[Saved entries]
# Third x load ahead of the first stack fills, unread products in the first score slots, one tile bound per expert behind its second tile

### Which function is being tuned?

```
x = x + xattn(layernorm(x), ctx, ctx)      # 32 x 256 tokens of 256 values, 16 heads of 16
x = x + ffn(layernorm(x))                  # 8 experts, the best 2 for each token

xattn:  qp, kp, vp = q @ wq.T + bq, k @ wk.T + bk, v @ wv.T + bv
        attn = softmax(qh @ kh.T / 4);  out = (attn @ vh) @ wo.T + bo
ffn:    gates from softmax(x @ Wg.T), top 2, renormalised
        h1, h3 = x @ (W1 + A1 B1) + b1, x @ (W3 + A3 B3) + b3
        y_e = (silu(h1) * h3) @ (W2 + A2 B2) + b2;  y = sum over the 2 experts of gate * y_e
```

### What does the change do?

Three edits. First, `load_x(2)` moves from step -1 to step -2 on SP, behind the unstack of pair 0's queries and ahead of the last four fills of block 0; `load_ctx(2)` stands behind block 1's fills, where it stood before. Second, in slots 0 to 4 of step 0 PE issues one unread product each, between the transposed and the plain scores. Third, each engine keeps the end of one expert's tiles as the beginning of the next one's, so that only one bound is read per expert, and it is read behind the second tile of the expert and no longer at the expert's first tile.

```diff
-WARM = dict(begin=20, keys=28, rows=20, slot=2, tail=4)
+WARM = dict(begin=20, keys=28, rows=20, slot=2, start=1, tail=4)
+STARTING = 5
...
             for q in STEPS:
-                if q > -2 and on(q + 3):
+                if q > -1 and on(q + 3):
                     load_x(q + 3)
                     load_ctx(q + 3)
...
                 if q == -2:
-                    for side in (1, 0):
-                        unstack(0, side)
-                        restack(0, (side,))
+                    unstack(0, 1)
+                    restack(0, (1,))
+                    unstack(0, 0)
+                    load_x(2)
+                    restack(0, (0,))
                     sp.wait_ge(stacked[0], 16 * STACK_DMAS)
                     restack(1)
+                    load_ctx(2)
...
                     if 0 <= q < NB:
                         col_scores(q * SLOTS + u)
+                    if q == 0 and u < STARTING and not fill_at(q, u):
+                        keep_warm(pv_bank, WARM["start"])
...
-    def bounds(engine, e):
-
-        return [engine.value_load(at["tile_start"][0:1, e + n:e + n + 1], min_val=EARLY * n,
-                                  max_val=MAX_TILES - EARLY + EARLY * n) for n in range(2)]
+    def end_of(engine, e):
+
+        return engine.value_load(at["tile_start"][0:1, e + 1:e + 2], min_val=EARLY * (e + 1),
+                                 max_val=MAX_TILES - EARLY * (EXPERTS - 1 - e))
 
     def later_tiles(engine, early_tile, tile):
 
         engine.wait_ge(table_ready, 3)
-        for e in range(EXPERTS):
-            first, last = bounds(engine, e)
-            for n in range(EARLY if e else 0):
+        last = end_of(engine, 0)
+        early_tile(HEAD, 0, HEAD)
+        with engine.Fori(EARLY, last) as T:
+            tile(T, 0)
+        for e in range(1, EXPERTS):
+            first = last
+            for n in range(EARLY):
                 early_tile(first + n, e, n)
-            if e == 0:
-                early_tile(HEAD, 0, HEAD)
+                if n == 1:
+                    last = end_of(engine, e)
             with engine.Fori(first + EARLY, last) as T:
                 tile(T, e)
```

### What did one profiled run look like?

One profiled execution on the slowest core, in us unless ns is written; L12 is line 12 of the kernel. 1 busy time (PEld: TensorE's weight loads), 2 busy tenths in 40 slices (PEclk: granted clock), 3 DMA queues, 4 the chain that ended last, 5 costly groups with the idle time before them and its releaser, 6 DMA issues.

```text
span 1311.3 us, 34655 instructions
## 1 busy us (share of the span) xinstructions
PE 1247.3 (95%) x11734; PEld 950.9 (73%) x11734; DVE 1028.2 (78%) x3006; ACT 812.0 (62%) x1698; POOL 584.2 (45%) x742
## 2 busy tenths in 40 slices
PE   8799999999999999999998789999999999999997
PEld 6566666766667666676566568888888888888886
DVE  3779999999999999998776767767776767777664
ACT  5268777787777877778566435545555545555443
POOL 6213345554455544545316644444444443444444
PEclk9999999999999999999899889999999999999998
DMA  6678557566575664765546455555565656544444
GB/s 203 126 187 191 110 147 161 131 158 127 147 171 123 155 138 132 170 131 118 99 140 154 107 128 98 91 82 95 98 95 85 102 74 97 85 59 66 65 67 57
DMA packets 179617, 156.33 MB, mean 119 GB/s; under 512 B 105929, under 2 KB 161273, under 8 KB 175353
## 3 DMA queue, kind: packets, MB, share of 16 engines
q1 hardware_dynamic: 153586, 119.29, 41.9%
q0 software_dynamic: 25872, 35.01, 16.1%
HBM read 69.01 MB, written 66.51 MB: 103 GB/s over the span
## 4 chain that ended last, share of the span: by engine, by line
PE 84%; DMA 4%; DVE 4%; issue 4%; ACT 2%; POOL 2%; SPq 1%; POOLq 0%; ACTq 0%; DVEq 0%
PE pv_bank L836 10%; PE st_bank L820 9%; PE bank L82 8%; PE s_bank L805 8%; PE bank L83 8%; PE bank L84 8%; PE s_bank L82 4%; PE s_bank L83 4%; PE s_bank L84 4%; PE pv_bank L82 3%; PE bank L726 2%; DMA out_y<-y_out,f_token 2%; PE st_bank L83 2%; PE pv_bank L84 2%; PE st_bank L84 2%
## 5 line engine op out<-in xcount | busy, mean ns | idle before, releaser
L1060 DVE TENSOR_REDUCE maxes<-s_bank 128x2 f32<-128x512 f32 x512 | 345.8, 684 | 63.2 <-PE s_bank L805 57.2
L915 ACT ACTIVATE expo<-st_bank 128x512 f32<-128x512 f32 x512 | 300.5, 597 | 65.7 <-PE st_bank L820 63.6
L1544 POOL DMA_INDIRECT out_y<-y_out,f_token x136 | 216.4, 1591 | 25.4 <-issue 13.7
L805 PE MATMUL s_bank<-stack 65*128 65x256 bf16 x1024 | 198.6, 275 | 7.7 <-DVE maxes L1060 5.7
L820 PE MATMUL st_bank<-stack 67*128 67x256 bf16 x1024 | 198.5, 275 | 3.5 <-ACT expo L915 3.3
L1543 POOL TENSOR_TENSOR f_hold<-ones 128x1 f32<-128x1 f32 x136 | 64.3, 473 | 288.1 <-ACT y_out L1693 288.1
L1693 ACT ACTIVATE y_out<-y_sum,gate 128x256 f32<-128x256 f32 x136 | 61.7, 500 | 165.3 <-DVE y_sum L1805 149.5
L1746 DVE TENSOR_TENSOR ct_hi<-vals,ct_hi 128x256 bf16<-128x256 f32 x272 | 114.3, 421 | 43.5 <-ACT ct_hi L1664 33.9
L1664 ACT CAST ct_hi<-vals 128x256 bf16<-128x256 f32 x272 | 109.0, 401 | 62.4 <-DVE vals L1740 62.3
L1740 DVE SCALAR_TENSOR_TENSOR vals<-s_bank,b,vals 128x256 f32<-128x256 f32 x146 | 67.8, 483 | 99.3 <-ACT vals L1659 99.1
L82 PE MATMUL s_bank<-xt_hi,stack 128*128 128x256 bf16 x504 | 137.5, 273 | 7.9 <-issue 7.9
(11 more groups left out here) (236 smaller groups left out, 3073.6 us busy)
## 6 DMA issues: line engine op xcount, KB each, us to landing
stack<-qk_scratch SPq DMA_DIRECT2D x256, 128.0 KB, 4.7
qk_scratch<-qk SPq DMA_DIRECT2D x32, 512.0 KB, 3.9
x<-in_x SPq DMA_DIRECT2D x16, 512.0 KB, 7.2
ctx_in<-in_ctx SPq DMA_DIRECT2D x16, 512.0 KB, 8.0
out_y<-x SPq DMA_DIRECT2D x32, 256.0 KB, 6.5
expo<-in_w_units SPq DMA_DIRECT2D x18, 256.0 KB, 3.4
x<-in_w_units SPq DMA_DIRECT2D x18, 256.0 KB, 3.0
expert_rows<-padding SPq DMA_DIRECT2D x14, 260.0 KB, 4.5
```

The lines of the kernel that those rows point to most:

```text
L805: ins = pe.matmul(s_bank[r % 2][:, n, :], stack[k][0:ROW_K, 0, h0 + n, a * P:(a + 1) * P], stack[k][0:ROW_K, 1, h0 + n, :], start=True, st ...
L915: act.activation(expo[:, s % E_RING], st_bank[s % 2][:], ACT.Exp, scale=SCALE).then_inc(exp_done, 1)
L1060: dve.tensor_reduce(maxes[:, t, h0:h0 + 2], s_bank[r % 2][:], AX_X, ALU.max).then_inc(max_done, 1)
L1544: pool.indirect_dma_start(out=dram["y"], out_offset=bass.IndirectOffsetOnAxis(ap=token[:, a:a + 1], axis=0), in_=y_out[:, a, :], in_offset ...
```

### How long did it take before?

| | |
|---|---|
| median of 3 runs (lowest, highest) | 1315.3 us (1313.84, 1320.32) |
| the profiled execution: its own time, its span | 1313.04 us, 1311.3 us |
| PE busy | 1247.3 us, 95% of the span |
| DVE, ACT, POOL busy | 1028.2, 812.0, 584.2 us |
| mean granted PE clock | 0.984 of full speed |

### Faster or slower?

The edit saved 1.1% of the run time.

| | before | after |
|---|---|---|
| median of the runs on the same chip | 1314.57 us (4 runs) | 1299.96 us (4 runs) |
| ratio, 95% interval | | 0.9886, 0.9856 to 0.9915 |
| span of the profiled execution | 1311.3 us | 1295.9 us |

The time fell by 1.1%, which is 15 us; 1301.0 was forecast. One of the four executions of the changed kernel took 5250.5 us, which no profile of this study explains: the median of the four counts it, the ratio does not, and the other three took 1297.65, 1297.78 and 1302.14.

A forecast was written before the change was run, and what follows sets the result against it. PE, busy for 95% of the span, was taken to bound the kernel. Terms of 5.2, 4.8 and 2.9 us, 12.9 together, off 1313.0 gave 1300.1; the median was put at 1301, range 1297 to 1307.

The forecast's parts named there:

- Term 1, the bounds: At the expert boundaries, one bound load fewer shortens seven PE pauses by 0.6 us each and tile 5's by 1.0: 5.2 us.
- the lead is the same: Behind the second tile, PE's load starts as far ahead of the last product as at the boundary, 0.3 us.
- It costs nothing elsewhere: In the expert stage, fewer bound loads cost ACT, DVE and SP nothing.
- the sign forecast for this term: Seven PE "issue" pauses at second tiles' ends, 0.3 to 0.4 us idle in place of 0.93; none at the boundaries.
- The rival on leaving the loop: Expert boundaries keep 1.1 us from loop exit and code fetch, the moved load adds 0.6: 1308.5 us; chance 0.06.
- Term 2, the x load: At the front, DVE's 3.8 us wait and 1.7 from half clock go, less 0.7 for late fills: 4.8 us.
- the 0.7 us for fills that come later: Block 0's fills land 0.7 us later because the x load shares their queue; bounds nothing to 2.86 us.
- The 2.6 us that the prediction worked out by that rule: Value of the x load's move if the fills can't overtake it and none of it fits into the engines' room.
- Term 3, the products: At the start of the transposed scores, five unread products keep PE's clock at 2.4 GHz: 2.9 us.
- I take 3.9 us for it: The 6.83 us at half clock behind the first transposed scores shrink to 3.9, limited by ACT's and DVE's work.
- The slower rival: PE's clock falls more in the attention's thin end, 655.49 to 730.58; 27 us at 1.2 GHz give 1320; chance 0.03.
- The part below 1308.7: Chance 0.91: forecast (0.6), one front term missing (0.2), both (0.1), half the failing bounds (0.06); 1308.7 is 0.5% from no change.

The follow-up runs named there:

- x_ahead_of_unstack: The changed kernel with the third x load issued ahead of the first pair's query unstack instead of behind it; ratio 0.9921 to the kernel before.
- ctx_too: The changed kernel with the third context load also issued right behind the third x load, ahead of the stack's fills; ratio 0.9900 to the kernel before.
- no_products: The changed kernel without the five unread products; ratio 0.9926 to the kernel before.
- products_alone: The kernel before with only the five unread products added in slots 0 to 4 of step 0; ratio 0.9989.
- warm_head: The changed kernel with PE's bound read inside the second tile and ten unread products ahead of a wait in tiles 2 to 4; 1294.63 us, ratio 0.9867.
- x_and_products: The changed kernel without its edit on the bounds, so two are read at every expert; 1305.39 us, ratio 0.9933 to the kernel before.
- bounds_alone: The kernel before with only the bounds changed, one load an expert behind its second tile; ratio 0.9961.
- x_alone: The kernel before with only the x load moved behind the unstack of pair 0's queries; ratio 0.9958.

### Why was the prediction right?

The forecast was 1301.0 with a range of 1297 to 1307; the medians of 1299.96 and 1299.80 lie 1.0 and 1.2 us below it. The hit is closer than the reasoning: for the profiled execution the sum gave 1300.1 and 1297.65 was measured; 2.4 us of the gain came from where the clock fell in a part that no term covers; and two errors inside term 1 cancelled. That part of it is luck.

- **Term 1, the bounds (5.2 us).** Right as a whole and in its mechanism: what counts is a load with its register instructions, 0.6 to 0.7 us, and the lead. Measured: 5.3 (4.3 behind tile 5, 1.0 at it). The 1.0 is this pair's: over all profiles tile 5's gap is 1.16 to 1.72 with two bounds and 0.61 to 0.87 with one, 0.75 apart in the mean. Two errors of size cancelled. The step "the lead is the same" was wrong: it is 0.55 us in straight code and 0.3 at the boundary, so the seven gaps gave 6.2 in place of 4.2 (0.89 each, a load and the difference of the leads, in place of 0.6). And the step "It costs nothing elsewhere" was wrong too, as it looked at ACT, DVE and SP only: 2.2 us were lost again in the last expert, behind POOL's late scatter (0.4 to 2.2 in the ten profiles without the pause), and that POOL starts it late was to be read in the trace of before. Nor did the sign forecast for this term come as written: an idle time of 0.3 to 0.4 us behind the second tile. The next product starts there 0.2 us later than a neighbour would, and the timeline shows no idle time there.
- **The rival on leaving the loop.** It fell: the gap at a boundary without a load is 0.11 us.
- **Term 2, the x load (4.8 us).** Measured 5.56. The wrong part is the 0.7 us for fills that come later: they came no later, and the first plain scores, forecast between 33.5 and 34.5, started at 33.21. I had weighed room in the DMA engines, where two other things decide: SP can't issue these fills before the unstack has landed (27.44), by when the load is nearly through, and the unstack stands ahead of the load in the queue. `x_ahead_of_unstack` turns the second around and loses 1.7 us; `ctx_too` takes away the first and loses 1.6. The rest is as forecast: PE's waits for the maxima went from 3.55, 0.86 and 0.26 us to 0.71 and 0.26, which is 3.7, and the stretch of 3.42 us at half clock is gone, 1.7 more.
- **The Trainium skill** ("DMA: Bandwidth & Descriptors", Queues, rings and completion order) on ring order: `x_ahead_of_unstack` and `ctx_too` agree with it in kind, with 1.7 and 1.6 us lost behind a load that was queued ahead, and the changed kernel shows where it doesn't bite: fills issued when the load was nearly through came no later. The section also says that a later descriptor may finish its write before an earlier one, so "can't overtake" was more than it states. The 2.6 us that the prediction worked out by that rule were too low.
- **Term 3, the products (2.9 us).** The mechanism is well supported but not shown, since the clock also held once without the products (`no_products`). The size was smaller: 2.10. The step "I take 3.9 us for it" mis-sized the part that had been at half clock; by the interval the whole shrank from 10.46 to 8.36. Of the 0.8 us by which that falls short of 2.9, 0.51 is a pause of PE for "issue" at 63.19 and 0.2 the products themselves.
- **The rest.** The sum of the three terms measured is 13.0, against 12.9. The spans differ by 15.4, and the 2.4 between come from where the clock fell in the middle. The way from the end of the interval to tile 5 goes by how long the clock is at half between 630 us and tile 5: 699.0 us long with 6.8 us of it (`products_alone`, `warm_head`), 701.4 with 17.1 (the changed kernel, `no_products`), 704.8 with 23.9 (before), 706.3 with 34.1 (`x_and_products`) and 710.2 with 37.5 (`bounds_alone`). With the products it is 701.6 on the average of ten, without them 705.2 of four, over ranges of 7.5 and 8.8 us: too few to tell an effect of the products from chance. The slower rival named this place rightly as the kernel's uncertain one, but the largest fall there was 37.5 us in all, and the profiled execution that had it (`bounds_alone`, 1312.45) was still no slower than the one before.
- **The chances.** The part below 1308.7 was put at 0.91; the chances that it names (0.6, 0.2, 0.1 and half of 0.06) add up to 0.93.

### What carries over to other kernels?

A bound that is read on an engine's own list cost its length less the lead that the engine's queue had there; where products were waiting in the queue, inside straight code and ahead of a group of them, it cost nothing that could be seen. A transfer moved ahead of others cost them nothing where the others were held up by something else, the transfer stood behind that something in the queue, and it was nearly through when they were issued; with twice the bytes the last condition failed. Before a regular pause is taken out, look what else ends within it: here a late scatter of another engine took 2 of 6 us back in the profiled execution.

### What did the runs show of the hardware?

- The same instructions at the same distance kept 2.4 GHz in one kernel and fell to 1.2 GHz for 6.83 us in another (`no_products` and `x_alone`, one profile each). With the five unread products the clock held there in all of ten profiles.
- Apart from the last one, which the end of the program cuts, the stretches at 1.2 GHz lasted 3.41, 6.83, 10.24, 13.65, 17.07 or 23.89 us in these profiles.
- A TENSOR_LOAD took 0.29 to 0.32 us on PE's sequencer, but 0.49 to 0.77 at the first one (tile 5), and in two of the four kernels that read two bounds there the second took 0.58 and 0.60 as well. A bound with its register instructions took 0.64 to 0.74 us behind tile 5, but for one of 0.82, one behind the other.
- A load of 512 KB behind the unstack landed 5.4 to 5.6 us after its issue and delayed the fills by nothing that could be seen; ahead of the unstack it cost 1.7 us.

- _What to do_
The answer should be all lines from the entries above that hold the word "ended".

- _Finished exercise_
One profiled execution on the slowest core, in us unless ns is written; L12 is line 12 of the kernel. 1 busy time (PEld: TensorE's weight loads), 2 busy tenths in 40 slices (PEclk: granted clock), 3 DMA queues, 4 the chain that ended last, 5 costly groups with the idle time before them and its releaser, 6 DMA issues.
## 4 chain that ended last, share of the span: by engine, by line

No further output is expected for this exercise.